NAIROBI
Sudanese Vice-President Ali Uthman Muhammad Taha has said that Sudan is not at risk from attack by the United States, news agencies reported on Tuesday. Reuters quoted Taha as saying that the Sudanese government "welcomes a new softened tone" in the US administration's threats against terrorism, and reiterated Sudan's willingness to cooperate "to maintain international security and peace" after last week's terror attacks in Washington and New York.
Osama bin Laden - held responsible in the US for last week's terrorist strikes, and formerly based in Sudan - was now thought to be in Afghanistan, and the Sudanese authorities had said he had taken all his supporters with him, the BBC reported. "We have nothing to fear, and there is no organisation in Sudan, whether official or otherwise, that is connected with what happened in the US," Taha was quoted as saying on Monday.
Following the bomb attacks on the US embassies in Nairobi and Dar es Salaam in August 1998, the US government retaliated by launching cruise missiles against a suspected chemical weapons factory north of the Sudanese capital, Khartoum. Sudan claimed the site was privately owned by a pharmaceutical company, and did not produce weapons.

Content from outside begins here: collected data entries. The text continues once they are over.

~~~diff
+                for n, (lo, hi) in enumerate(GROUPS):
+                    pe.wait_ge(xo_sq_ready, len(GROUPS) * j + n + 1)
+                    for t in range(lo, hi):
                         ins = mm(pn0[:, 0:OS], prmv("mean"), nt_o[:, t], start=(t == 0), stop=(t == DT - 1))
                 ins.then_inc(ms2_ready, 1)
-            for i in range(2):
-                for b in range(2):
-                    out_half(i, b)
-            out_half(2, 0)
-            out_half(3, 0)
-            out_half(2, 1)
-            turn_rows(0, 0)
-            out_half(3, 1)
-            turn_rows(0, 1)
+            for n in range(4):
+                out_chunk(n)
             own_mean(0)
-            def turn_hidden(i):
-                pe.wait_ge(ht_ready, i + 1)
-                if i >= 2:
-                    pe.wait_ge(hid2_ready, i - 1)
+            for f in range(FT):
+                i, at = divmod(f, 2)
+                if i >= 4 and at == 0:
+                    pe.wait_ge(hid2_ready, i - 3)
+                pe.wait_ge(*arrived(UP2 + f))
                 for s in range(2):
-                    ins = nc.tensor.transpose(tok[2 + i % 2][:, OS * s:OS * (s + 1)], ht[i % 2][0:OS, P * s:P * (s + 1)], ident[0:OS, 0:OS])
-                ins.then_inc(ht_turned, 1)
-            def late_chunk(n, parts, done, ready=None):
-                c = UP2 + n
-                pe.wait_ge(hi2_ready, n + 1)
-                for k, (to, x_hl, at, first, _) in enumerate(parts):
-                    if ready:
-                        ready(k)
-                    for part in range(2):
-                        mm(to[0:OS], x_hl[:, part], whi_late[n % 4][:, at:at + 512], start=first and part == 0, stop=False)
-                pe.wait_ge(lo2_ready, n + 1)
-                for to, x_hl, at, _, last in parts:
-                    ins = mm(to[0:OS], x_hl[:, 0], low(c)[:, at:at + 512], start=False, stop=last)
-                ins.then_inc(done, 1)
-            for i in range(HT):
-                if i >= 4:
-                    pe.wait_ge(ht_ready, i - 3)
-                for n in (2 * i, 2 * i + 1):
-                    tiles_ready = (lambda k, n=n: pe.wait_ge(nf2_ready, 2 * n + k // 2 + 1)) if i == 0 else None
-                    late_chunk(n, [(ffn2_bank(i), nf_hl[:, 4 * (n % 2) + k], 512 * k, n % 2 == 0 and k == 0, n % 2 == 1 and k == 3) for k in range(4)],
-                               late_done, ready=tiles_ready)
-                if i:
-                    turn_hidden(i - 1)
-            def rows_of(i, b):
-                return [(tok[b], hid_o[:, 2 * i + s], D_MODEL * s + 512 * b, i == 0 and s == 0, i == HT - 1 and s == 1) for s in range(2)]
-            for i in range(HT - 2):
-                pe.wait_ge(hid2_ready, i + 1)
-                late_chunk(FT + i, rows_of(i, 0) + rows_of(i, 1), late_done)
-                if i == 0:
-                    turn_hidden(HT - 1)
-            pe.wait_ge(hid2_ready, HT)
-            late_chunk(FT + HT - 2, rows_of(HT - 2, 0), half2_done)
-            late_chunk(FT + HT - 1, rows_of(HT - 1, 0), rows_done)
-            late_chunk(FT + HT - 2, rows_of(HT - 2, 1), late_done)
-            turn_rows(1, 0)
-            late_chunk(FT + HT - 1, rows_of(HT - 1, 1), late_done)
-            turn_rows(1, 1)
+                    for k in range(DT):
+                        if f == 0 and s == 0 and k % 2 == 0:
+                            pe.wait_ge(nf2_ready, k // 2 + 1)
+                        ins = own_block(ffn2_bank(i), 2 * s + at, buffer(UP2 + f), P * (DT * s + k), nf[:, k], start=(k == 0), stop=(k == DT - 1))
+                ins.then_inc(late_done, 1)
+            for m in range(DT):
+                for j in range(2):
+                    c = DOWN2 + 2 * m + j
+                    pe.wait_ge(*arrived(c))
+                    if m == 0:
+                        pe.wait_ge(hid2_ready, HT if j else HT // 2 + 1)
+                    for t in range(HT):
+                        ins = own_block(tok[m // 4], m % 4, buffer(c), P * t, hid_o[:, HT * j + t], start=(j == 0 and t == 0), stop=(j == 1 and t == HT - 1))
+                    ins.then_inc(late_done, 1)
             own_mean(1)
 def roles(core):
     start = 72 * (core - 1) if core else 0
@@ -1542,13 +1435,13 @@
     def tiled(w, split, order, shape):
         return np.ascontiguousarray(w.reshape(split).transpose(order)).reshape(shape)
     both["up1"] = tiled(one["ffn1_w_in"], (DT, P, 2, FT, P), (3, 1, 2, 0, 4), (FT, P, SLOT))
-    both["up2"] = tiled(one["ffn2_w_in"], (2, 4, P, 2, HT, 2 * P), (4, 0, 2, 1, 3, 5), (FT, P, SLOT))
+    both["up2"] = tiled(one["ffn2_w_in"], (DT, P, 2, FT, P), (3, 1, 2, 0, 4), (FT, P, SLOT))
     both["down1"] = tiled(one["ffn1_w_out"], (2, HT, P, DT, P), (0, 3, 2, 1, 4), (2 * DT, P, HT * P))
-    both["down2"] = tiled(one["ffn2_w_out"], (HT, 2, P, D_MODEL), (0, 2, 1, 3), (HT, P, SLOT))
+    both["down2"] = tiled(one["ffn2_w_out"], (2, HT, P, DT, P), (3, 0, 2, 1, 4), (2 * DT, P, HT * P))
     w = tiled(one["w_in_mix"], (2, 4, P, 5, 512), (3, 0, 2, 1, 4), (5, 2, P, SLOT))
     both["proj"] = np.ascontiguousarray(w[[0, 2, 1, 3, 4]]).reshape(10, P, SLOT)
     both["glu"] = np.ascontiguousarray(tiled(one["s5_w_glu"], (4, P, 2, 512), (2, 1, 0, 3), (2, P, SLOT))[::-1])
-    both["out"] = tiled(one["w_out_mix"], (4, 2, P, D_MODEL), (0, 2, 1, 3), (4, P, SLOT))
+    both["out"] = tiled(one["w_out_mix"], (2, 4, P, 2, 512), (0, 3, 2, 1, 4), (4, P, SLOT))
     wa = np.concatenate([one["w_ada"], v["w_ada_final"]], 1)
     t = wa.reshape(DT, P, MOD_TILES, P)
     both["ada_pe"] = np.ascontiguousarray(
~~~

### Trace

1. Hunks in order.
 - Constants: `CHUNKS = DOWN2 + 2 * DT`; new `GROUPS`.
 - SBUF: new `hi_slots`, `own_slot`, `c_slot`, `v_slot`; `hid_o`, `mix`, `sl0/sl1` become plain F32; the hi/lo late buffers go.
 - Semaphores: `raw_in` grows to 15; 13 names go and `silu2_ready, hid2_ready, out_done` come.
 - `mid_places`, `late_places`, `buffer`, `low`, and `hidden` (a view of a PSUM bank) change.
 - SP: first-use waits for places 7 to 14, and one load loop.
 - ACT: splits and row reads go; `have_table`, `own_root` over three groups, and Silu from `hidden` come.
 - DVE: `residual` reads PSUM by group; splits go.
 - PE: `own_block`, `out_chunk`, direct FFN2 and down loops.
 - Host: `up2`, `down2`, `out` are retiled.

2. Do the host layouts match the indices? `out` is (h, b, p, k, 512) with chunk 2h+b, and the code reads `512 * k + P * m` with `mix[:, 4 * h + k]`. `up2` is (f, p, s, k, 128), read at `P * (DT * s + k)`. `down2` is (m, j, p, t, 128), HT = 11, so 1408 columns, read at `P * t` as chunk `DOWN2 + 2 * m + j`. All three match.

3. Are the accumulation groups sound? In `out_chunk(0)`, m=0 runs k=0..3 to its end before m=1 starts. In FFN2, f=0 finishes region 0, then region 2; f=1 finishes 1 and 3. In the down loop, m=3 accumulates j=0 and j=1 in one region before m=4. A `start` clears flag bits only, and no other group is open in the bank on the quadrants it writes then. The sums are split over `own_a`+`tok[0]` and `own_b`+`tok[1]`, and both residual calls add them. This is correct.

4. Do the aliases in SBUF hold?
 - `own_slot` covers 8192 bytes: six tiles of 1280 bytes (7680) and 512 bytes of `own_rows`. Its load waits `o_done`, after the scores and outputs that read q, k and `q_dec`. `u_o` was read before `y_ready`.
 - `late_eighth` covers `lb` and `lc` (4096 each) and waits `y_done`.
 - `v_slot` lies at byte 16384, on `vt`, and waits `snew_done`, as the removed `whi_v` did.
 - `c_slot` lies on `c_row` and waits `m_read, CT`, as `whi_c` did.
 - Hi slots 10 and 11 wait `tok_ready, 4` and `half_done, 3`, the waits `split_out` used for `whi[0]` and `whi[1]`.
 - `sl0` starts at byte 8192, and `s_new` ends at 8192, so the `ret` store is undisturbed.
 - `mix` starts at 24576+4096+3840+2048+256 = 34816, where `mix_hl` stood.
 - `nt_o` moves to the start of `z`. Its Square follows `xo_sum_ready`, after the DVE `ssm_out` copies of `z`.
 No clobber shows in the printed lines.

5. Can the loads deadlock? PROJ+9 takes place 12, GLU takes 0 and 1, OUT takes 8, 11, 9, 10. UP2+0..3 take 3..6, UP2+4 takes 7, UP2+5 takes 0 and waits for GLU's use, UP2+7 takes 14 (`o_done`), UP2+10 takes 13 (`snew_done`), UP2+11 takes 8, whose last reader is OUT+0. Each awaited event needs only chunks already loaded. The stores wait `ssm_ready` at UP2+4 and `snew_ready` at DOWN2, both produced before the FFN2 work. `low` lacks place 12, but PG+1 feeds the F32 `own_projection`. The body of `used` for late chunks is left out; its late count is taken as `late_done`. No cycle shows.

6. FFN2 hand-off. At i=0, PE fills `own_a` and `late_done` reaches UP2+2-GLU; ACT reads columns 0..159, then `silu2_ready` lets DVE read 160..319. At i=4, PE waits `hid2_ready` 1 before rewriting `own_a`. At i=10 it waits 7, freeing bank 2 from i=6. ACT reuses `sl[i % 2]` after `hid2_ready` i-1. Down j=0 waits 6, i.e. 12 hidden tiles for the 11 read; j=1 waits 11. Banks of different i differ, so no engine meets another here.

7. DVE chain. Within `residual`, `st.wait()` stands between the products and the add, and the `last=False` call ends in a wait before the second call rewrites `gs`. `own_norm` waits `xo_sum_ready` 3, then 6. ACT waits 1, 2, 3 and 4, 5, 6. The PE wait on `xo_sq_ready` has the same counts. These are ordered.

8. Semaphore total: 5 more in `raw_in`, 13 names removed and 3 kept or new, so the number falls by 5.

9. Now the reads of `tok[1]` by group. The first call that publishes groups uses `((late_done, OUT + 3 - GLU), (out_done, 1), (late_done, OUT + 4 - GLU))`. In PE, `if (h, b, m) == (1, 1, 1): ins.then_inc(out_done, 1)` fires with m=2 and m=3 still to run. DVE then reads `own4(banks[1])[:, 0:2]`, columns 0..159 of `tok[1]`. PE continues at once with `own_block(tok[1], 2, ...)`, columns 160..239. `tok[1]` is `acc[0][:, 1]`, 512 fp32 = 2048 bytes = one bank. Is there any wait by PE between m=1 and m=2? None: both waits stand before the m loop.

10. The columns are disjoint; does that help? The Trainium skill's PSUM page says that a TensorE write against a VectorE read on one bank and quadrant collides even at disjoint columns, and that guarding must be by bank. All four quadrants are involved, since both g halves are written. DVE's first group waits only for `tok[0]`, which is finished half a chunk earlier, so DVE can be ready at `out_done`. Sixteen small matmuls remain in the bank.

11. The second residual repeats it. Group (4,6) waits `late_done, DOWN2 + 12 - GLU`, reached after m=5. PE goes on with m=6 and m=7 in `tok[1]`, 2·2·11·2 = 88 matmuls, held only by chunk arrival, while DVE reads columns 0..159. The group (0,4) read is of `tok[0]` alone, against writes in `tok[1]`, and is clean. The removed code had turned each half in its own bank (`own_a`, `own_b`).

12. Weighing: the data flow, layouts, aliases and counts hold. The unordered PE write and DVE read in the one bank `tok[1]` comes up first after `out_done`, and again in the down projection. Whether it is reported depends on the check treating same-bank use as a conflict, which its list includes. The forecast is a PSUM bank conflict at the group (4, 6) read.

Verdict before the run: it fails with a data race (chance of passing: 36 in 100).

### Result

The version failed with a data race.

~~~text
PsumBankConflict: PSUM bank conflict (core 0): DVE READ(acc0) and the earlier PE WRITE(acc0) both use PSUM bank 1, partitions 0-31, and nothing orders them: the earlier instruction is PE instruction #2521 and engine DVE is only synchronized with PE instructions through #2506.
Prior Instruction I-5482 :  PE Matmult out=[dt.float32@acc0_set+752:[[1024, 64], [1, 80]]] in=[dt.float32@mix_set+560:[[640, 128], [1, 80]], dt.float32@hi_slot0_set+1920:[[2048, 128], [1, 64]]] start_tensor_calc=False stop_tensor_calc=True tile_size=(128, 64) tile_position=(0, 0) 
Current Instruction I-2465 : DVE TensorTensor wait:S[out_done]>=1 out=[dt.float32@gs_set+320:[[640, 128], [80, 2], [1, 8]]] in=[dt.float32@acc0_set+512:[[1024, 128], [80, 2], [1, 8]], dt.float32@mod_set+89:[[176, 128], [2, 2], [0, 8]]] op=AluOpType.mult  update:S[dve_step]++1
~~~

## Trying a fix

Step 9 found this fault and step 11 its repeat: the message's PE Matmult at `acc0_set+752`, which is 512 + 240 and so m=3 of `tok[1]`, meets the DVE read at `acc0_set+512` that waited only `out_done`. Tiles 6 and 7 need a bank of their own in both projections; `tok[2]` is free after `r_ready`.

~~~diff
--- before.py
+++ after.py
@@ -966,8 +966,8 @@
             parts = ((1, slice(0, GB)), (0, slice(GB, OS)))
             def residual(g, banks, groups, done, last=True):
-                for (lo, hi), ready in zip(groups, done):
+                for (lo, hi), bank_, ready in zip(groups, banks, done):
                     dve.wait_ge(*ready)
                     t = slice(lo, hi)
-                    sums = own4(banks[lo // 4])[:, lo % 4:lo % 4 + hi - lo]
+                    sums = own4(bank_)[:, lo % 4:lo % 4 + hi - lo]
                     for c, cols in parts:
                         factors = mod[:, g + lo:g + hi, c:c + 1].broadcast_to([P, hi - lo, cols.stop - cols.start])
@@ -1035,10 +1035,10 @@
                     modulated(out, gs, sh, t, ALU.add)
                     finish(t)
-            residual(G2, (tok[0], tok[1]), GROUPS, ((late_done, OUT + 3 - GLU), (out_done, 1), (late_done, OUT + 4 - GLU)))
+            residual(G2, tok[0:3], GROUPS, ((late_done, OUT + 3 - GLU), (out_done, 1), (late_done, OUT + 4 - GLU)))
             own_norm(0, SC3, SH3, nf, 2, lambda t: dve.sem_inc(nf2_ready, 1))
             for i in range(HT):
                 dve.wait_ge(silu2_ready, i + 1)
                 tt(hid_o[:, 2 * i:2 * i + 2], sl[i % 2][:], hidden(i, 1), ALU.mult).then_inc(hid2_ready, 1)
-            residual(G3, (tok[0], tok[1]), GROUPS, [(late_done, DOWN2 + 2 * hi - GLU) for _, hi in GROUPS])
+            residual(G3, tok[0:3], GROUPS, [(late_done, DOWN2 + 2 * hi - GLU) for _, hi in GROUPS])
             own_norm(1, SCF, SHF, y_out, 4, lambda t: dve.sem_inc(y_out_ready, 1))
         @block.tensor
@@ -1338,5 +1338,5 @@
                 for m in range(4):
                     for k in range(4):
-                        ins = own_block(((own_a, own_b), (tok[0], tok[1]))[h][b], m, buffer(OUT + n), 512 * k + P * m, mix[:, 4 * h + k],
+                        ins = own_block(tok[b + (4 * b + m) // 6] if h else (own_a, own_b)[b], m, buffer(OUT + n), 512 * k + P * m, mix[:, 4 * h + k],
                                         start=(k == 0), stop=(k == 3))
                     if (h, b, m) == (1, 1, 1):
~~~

Meanwhile, the Sudanese government on Monday boosted security measures to prove that it was preventing suspected terrorists from entering the country, Reuters reported. "We are keen that Sudan does not become a crossing point, a place of escape or stay," Foreign Minister Mustafa Uthman Isma'il was quoted as saying. Sudan had also increased security at the US embassy and other US facilities, Reuters said.